We’re getting just over 0.01 seconds per integral computation instead of 4 - almost a 400x speedup! (Note that for accurate timings in Julia, you need to run the function once first to force compilation).

Minimizing the error

Now that we have an efficient way of computing the win probabilities predicted by the model, we can turn to the problem of optimising the model parameters ${\alpha}$ so that the predicted win probabilities match the true market odds.

Let us define the sum-of-squares error between the model-based win probabilities and true win probabilities as

$$ S = \sum_{i=1}^N \left( y_i - \hat{y_i} \right)^2. $$

Our goal now is to find the set of $\alpha$ that minimises this function. For this we will use scipy.optimize.least_squares , which is a general optimisation routine for non-linear least-squares problems. It expects an evaluation function that takes a vector (in our case, a guess of the ${\alpha_i}$) and returns a vector of residuals, i.e. the non-squared differences between each predicted $\alpha_i$ and the true values.

def learn_alpha(y):
    """Takes a list of true win probabilities y, and returns a list of the alpha that produce y as closely as possible."""
    y = np.array(y)

    # Import our Julia function
    # For this to work, you need to `pip install julia` and then run julia.install()
    # See https://pypi.org/project/julia/
    import julia
    jl = julia.Julia()
    jl.eval('include("normalmodel.jl")')
    compute_win_probs_jl = jl.eval('compute_win_probs')

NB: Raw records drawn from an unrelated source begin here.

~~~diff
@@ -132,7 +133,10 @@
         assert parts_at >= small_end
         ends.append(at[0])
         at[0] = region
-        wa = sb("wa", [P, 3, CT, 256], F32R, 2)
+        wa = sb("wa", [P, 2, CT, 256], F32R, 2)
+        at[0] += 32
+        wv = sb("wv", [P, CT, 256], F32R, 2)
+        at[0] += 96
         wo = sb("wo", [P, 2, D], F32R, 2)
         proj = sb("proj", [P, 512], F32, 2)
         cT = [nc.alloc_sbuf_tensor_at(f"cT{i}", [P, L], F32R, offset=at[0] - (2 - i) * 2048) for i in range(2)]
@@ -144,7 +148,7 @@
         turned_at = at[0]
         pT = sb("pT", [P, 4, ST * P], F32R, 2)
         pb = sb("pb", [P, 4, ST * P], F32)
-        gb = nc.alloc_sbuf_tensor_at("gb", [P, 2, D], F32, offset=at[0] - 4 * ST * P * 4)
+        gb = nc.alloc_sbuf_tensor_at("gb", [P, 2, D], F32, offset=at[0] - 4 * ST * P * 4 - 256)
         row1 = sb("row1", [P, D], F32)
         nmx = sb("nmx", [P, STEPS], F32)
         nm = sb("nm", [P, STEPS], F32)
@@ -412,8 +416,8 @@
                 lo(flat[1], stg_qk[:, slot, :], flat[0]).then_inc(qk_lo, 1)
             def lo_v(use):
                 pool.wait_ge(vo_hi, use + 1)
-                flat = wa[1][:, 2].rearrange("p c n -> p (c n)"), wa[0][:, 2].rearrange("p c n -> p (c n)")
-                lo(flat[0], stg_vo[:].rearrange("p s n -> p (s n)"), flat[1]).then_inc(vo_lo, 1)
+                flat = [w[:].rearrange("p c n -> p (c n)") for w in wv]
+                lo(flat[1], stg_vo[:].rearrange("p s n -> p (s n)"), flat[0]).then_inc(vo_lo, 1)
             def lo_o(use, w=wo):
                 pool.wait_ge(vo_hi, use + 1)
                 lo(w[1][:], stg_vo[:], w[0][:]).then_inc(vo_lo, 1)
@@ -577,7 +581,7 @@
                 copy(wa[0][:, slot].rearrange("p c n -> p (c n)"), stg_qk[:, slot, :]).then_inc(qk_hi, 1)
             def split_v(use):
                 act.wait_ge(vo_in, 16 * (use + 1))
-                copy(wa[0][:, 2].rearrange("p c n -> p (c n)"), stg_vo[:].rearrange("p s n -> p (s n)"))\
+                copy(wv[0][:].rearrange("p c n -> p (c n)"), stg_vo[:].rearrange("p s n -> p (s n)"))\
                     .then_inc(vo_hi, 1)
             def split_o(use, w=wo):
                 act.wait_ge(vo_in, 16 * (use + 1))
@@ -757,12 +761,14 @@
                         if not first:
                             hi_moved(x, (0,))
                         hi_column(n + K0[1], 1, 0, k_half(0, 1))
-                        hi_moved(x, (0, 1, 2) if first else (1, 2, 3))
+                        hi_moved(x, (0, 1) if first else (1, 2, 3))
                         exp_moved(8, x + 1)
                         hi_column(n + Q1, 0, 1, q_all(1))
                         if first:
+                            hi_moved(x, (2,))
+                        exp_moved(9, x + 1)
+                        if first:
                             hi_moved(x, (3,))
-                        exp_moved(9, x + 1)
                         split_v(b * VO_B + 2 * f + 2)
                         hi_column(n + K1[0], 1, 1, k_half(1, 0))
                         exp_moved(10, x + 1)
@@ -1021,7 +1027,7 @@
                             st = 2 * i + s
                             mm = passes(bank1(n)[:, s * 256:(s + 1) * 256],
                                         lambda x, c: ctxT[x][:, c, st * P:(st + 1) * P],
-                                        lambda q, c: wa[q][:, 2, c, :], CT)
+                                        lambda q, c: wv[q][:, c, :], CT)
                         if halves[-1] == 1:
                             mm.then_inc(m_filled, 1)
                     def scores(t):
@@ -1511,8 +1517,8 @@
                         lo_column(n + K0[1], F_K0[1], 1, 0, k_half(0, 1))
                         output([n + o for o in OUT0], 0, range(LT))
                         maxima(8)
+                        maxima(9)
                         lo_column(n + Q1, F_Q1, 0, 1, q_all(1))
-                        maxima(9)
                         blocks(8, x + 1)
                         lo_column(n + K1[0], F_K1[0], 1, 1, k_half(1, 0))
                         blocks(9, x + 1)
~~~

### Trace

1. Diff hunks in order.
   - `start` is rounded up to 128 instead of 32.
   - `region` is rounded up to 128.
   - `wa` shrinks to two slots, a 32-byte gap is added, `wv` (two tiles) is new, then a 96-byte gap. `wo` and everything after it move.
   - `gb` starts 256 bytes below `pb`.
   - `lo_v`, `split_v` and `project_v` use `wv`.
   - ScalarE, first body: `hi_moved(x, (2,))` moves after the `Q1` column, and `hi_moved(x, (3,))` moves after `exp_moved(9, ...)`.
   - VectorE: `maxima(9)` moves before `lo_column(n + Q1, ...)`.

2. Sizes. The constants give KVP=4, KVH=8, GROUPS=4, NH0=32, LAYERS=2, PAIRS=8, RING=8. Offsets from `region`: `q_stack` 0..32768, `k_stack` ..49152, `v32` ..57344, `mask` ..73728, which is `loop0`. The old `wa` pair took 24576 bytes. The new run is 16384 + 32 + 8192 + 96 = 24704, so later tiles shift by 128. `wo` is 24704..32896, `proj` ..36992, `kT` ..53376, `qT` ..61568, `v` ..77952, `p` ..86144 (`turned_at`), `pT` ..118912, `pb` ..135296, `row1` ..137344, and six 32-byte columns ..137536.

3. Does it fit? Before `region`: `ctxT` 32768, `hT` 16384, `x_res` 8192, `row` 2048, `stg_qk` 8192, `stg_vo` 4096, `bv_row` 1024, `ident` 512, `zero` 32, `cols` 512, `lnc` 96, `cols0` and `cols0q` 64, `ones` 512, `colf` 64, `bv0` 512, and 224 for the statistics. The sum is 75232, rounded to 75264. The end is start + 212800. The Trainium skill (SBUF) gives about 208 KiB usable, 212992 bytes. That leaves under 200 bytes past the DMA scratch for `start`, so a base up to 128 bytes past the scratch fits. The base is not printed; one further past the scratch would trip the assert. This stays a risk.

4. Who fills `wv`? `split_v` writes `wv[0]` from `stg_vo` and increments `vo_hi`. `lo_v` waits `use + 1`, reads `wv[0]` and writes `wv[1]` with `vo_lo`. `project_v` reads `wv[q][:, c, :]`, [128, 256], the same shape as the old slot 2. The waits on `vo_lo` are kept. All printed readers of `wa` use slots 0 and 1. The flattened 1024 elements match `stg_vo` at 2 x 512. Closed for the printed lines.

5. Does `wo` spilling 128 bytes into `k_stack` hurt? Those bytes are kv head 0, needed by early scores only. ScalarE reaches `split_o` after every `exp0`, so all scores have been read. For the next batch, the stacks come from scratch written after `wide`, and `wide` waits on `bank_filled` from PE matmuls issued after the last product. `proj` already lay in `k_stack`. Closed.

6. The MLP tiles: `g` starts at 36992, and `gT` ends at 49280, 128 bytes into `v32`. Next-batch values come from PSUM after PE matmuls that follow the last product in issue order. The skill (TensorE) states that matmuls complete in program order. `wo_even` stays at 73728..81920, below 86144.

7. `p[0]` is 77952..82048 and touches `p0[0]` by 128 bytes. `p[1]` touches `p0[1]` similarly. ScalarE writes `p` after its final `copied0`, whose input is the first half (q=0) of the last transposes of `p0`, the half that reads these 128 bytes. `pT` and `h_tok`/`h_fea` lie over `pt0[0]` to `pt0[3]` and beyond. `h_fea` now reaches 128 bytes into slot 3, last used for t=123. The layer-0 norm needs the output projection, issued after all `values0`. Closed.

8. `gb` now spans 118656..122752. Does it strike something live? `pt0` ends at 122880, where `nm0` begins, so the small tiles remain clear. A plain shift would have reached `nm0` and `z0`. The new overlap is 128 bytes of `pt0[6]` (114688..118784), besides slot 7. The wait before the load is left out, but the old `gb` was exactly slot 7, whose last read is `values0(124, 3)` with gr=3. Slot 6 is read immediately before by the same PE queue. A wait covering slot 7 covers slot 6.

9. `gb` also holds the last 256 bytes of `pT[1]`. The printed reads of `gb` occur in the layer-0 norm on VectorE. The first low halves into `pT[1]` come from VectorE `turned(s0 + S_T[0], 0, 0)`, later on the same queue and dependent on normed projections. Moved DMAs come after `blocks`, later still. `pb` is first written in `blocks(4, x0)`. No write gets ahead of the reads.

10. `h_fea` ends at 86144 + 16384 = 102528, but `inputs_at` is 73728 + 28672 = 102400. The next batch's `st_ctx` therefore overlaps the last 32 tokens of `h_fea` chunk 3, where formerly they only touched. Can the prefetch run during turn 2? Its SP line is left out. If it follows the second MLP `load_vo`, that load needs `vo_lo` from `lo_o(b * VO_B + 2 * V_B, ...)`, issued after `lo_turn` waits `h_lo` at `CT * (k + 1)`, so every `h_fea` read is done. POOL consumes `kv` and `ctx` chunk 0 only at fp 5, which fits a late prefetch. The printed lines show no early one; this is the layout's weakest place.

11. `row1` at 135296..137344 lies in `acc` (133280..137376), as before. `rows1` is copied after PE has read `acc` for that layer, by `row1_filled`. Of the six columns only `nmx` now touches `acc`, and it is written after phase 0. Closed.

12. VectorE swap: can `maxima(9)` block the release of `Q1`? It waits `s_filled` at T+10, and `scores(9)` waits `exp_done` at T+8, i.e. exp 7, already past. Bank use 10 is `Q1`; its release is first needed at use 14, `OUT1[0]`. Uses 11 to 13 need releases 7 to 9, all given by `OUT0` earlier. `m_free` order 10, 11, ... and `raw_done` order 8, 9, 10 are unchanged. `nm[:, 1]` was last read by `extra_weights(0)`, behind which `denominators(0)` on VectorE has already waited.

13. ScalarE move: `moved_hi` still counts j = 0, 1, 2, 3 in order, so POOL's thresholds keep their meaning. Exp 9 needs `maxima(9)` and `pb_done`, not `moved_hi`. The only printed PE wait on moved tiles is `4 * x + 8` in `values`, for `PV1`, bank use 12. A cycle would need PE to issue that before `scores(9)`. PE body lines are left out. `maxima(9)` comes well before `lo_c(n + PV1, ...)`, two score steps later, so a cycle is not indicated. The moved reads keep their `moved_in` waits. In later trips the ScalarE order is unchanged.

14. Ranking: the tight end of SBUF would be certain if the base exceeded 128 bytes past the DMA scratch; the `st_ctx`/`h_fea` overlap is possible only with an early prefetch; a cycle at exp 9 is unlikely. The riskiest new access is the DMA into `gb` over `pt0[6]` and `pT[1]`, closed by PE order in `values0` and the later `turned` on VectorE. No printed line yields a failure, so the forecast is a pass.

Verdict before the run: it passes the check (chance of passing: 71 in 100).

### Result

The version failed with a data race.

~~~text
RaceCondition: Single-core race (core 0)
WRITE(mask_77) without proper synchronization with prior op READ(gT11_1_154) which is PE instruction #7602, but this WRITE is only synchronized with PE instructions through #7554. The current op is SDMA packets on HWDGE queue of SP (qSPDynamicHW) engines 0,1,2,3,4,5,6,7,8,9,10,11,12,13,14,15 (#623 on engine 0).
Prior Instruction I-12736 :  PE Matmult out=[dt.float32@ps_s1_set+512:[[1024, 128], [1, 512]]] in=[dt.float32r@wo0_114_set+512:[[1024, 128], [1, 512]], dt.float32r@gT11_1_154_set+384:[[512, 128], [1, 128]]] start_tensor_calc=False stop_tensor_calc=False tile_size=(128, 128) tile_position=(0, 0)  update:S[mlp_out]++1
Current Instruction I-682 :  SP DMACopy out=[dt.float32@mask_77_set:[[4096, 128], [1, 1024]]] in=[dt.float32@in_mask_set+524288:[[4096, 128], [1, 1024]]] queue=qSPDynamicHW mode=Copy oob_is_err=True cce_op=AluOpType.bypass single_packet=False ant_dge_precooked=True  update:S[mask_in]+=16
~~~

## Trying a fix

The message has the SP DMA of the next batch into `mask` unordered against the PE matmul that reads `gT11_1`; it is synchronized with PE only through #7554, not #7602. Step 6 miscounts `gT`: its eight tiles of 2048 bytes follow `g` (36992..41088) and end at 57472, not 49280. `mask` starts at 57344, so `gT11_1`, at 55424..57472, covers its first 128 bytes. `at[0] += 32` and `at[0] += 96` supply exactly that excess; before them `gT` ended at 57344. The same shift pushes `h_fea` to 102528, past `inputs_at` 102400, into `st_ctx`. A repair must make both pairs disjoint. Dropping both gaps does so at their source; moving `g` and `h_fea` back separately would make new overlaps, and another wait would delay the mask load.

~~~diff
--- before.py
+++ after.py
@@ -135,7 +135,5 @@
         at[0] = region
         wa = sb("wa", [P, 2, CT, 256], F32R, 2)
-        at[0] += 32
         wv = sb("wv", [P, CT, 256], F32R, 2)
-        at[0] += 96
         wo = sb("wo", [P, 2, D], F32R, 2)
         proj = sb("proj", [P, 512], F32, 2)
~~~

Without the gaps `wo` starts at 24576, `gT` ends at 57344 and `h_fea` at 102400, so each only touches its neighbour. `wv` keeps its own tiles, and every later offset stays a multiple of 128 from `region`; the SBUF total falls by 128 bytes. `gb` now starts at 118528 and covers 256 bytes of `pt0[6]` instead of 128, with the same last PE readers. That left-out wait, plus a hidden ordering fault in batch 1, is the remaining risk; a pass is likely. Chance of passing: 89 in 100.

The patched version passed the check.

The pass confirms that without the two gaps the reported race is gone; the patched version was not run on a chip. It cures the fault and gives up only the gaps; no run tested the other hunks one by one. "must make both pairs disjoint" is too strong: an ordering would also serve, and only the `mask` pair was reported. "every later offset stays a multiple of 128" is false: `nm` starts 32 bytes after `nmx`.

    # Now we can call compute_win_probs_jl as if it were a Python function!
    def _get_residuals(alpha):
        return np.array(compute_win_probs_jl(alpha) - y)

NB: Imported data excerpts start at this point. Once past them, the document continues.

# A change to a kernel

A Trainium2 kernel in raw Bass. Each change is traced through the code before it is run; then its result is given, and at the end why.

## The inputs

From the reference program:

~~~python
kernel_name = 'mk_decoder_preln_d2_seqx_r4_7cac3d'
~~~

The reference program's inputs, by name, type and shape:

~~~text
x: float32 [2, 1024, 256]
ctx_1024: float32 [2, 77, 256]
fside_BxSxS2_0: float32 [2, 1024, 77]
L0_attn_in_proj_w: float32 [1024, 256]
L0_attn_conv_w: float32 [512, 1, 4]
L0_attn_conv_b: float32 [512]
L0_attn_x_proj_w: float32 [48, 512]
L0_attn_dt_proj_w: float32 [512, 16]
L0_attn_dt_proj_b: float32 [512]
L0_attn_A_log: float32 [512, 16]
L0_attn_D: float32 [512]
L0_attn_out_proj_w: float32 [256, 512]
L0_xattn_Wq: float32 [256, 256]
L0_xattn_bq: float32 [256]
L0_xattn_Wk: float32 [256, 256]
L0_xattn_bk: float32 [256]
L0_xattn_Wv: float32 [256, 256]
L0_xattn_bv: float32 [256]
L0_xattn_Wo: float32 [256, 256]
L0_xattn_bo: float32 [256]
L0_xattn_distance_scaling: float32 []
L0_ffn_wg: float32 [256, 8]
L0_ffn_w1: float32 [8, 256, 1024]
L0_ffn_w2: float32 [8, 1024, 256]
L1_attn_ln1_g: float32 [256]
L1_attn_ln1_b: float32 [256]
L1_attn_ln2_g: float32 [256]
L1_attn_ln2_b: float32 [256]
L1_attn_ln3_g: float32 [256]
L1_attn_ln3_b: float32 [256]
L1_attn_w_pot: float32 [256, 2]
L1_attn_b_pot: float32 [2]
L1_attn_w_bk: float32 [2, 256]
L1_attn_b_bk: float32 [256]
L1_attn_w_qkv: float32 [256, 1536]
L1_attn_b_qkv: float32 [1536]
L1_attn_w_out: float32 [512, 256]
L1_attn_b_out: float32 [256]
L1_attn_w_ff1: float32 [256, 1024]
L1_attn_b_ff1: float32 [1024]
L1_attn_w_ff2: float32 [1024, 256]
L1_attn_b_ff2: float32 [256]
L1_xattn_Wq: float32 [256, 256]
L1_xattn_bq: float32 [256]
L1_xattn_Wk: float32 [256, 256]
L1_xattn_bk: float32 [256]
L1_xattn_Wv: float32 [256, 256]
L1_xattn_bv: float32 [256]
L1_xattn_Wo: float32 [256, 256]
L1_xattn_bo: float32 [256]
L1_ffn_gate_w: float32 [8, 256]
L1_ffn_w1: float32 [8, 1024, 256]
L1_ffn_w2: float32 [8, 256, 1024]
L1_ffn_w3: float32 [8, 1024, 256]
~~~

    init = np.arange(0, len(y)/10, 0.1)  # Initial guess - see text
    res = optimize.least_squares(_get_residuals, init, method='lm', verbose=2)
    return res.x

Here we have utilised our Julia implementation of the numerical integral and passed this to the optimisation routine. The Julia Python package handles argument conversions automatically for us.

Note about initial guess: Any nonlinear optimisation problem like this requires an initial guess at the solution, and depending on the problem the final result is often sensitive to this. Ali (1998) provides an analytic approximation based on Henery (1981) , but I was unable to make sense of the logic behind this and empirically, it didn’t work very well. Instead, based on trial and error I’m using a uniform spacing separated by a distance of $0.1$. This works better than other naive initialisations that I tried, such as zero. There may well be better initial approximations based on the true $y_i$ and/or the live place market probabilities.

Now let’s test this with a hypothetical field of 7 runners with win probabilities $0.3, 0.2, 0.2, 0.1, 0.1, 0.05, 0.05$:

def test_learn_alpha():
    win_probs = [0.3, 0.2, 0.2, 0.1, 0.1, 0.05, 0.05]
    alpha = learn_alpha(win_probs)
    print("alpha:", alpha)
    print("market win probabilities:", win_probs)
    print("model win probabilities:", compute_win_probs(alpha))

In [1]: test_learn_alpha()
`xtol` termination condition is satisfied.
Function evaluations 134, initial cost 6.9647e-03, final cost 3.5493e-24, first-order optimality 2.83e-15.
alpha: [-0.28389965  0.00630525  0.00630525  0.44878142  0.44878142  0.83811324
  0.83811324]
market win probabilities: [0.3, 0.2, 0.2, 0.1, 0.1, 0.05, 0.05]
model win probabilities: [0.3  0.2  0.2  0.1  0.1  0.05 0.05]

We can see that our learned ${\alpha}$ produce win probabilities that match the market-based win probabilities, as desired.

Predicting place probabilities

Now that we have successfully fitted the parameters of our normal ranking model, the next step is to use the model to predict place probabilities. We have already shown how to use the model to compute win probabilities, we now extend this to first, second, and third place.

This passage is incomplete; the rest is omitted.